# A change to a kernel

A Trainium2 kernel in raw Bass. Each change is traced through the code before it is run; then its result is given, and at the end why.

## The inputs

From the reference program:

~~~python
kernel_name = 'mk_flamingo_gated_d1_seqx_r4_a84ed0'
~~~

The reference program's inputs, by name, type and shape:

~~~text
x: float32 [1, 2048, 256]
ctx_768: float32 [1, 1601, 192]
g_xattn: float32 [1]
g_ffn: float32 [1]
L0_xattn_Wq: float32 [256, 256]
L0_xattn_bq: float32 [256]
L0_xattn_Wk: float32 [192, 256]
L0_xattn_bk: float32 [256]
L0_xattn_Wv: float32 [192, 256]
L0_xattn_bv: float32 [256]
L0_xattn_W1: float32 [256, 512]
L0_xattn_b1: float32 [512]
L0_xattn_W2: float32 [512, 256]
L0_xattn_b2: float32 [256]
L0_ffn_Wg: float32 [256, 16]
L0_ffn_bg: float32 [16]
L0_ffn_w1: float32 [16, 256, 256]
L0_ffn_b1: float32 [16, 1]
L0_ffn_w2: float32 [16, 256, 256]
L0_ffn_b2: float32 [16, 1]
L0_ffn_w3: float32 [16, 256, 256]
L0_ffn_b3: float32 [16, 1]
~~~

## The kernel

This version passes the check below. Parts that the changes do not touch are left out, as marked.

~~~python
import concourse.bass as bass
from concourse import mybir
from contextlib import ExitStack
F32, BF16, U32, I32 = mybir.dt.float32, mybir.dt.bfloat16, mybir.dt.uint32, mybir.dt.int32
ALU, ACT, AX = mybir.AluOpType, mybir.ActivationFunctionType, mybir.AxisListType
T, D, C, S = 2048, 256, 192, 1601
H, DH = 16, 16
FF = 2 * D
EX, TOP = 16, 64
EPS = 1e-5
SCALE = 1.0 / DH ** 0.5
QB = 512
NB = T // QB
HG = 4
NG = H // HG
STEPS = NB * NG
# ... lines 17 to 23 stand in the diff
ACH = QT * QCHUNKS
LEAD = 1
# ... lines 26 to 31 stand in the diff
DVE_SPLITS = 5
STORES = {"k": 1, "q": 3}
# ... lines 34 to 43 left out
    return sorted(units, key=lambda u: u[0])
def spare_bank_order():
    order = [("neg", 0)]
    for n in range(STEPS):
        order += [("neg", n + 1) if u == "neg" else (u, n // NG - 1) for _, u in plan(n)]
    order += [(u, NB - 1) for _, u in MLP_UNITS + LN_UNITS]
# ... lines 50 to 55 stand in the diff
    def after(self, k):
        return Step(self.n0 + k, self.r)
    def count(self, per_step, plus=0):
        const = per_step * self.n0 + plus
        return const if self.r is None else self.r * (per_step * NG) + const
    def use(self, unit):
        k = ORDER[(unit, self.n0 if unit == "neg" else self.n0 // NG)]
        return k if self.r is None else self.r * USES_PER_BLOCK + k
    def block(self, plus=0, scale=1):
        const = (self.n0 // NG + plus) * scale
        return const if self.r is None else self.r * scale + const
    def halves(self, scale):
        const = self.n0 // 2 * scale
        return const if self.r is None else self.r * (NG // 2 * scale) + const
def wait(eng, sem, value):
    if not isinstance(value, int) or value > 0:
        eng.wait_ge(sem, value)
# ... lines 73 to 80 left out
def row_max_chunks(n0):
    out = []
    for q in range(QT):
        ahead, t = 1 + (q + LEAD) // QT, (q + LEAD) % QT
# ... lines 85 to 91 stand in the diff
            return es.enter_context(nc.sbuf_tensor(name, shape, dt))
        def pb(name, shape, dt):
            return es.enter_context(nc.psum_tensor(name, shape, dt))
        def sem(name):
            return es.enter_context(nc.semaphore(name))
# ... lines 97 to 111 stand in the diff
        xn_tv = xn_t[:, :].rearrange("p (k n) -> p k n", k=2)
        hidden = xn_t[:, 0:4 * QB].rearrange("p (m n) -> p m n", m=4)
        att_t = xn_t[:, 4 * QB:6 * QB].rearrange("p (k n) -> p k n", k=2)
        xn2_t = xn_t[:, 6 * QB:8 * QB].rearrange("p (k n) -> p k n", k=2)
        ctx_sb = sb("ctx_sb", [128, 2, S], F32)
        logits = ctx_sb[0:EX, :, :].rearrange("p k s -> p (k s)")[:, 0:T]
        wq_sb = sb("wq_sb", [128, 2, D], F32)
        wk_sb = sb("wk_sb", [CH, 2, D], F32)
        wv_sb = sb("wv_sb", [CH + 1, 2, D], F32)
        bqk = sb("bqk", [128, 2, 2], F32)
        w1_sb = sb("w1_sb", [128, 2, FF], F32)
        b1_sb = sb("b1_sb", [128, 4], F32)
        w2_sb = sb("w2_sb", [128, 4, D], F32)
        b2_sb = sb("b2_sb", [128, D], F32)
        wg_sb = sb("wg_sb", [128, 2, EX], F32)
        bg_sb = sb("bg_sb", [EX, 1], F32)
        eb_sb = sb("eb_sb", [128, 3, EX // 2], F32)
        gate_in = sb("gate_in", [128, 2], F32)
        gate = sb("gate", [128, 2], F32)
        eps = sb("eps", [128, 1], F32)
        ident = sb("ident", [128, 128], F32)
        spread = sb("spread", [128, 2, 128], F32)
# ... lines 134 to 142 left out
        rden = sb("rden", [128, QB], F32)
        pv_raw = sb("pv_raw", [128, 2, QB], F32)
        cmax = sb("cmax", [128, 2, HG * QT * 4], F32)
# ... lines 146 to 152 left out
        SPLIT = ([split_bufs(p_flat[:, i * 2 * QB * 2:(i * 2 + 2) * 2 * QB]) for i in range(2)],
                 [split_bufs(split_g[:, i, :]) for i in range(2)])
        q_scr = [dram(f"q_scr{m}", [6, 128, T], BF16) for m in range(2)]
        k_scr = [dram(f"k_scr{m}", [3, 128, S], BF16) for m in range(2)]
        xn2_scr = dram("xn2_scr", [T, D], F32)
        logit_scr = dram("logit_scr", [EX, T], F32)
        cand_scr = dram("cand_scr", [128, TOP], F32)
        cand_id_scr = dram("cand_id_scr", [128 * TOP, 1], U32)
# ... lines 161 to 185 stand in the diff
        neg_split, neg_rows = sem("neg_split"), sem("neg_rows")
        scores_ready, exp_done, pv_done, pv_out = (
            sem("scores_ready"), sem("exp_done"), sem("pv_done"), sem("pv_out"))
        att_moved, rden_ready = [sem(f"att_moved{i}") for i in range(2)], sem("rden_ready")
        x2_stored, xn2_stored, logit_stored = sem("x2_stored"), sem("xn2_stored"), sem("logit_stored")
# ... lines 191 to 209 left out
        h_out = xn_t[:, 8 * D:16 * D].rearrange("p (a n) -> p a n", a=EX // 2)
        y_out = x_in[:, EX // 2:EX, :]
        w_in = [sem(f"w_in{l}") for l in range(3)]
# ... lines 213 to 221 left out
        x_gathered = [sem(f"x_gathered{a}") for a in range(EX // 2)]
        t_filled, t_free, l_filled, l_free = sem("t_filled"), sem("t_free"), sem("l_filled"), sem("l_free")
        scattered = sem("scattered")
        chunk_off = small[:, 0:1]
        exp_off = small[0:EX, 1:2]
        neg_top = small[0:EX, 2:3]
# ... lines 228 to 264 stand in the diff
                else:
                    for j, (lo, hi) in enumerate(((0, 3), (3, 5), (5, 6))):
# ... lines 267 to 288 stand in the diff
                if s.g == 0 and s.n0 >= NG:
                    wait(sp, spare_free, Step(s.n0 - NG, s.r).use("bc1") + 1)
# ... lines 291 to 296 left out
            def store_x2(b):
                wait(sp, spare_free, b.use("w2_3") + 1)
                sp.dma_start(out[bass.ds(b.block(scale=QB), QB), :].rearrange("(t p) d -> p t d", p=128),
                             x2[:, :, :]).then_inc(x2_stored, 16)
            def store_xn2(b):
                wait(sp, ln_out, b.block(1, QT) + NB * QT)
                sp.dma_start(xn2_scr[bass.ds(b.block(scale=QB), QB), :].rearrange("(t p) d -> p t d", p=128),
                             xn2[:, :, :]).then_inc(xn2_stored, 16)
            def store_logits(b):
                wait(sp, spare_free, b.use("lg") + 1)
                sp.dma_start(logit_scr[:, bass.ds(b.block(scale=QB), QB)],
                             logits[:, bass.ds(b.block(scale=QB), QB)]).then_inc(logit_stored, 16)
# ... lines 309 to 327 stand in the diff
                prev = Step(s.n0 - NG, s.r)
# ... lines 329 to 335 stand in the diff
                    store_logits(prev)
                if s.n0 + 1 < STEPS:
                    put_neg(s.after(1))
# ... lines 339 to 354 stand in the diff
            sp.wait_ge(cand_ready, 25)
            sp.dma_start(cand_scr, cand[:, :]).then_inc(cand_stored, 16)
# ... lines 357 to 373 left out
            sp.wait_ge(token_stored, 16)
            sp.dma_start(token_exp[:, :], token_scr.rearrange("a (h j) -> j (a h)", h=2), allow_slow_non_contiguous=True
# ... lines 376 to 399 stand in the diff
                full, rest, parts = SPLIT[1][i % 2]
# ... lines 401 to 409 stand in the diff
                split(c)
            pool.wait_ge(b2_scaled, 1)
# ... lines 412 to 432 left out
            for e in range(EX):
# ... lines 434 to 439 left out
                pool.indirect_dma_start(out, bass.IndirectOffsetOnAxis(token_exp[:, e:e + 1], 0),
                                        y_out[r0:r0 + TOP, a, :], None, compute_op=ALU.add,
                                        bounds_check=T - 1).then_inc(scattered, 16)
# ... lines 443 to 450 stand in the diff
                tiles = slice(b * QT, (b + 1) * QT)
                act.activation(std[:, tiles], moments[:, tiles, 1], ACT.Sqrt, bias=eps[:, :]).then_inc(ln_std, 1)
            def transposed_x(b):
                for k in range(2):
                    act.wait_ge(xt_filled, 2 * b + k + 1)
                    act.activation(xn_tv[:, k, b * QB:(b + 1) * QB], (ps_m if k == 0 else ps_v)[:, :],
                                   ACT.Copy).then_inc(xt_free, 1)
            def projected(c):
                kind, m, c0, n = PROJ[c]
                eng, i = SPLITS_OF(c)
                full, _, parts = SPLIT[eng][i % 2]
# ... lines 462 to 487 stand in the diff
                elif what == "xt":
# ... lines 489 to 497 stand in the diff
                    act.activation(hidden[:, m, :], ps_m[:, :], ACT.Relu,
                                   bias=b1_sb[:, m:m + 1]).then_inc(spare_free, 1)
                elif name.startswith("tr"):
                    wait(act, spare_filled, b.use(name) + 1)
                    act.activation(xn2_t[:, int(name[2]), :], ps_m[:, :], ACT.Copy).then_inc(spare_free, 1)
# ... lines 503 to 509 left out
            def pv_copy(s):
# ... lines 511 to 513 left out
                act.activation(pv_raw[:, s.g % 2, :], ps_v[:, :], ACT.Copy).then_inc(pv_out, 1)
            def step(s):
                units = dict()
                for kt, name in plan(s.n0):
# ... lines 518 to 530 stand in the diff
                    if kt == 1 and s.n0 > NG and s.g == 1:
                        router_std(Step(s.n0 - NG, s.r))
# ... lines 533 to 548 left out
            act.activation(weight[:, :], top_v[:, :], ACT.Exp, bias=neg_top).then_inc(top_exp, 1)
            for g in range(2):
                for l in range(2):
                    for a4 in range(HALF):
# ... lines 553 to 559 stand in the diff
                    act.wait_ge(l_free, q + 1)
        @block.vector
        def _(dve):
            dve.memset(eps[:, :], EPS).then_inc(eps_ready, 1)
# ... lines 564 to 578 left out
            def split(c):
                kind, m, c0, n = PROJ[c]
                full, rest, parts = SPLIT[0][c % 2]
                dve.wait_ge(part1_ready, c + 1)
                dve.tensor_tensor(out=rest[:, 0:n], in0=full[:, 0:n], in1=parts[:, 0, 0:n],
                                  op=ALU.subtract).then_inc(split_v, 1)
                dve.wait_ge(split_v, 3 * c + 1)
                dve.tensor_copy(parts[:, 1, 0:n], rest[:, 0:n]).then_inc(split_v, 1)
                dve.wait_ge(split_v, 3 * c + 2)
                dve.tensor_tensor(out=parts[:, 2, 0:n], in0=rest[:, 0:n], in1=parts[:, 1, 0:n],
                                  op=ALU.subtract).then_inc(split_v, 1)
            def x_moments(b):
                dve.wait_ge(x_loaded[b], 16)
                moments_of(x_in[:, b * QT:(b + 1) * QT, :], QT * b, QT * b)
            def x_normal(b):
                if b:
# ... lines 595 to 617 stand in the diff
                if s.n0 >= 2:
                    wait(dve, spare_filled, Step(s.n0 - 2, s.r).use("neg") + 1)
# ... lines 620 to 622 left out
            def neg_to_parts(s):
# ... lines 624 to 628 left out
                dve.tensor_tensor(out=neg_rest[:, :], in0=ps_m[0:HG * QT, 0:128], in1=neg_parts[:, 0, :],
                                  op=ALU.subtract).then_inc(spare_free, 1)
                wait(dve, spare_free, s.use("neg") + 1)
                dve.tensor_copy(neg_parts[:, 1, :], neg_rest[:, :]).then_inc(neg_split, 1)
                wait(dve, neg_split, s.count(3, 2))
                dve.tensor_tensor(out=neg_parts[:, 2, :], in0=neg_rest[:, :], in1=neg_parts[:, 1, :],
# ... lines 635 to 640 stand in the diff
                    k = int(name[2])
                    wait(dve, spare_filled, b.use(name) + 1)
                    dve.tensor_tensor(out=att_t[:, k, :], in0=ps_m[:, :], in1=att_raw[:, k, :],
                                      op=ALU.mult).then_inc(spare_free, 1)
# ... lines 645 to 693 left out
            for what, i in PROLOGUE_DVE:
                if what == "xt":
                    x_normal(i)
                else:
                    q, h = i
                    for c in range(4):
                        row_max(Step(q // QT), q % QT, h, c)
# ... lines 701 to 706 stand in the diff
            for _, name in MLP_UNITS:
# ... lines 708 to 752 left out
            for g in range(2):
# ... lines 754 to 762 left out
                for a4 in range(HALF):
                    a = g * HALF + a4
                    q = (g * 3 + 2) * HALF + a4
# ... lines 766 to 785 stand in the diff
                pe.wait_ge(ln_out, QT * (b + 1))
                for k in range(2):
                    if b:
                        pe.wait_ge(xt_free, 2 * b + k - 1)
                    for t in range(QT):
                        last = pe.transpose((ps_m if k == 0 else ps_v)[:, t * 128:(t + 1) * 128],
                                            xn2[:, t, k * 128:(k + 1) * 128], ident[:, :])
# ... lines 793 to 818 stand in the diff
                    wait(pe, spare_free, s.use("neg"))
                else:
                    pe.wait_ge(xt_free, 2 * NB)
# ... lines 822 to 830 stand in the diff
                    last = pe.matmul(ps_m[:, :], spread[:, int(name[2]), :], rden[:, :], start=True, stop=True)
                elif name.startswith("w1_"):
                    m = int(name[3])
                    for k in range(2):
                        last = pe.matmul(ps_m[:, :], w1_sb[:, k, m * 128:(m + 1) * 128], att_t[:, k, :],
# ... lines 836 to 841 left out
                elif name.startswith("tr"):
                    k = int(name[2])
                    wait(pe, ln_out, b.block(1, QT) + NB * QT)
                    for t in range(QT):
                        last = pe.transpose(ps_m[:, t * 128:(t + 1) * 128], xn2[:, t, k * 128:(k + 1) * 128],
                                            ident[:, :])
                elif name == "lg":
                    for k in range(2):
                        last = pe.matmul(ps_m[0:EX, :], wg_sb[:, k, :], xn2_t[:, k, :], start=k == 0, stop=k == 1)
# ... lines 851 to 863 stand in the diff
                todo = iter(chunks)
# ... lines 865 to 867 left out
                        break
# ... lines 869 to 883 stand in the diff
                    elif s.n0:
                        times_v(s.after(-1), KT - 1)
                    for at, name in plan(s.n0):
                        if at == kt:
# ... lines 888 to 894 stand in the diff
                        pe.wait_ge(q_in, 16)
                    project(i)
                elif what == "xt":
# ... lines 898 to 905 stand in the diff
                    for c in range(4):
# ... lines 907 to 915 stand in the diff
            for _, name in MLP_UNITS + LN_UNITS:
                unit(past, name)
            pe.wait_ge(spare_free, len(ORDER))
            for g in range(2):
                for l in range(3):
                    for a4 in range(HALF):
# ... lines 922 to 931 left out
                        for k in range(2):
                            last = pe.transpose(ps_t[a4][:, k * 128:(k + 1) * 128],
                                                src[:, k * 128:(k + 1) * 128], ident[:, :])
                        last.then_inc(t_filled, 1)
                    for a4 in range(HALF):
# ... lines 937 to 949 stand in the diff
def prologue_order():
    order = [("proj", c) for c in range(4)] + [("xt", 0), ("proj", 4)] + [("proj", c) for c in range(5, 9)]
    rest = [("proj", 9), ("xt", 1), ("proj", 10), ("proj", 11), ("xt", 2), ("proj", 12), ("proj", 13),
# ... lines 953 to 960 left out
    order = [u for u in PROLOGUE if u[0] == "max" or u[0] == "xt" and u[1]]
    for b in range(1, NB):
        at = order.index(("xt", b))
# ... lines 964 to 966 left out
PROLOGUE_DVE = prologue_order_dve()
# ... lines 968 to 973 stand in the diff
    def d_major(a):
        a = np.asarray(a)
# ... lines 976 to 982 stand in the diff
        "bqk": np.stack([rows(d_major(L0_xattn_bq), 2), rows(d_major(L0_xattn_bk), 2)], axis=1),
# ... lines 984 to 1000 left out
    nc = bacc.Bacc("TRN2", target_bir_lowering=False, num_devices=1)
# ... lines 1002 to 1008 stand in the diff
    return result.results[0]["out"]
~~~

_ _ _ _

### About this task
Return all lines from the material that contain "hidden".

### Written response
        hidden = xn_t[:, 0:4 * QB].rearrange("p (m n) -> p m n", m=4)
                    act.activation(hidden[:, m, :], ps_m[:, :], ACT.Relu,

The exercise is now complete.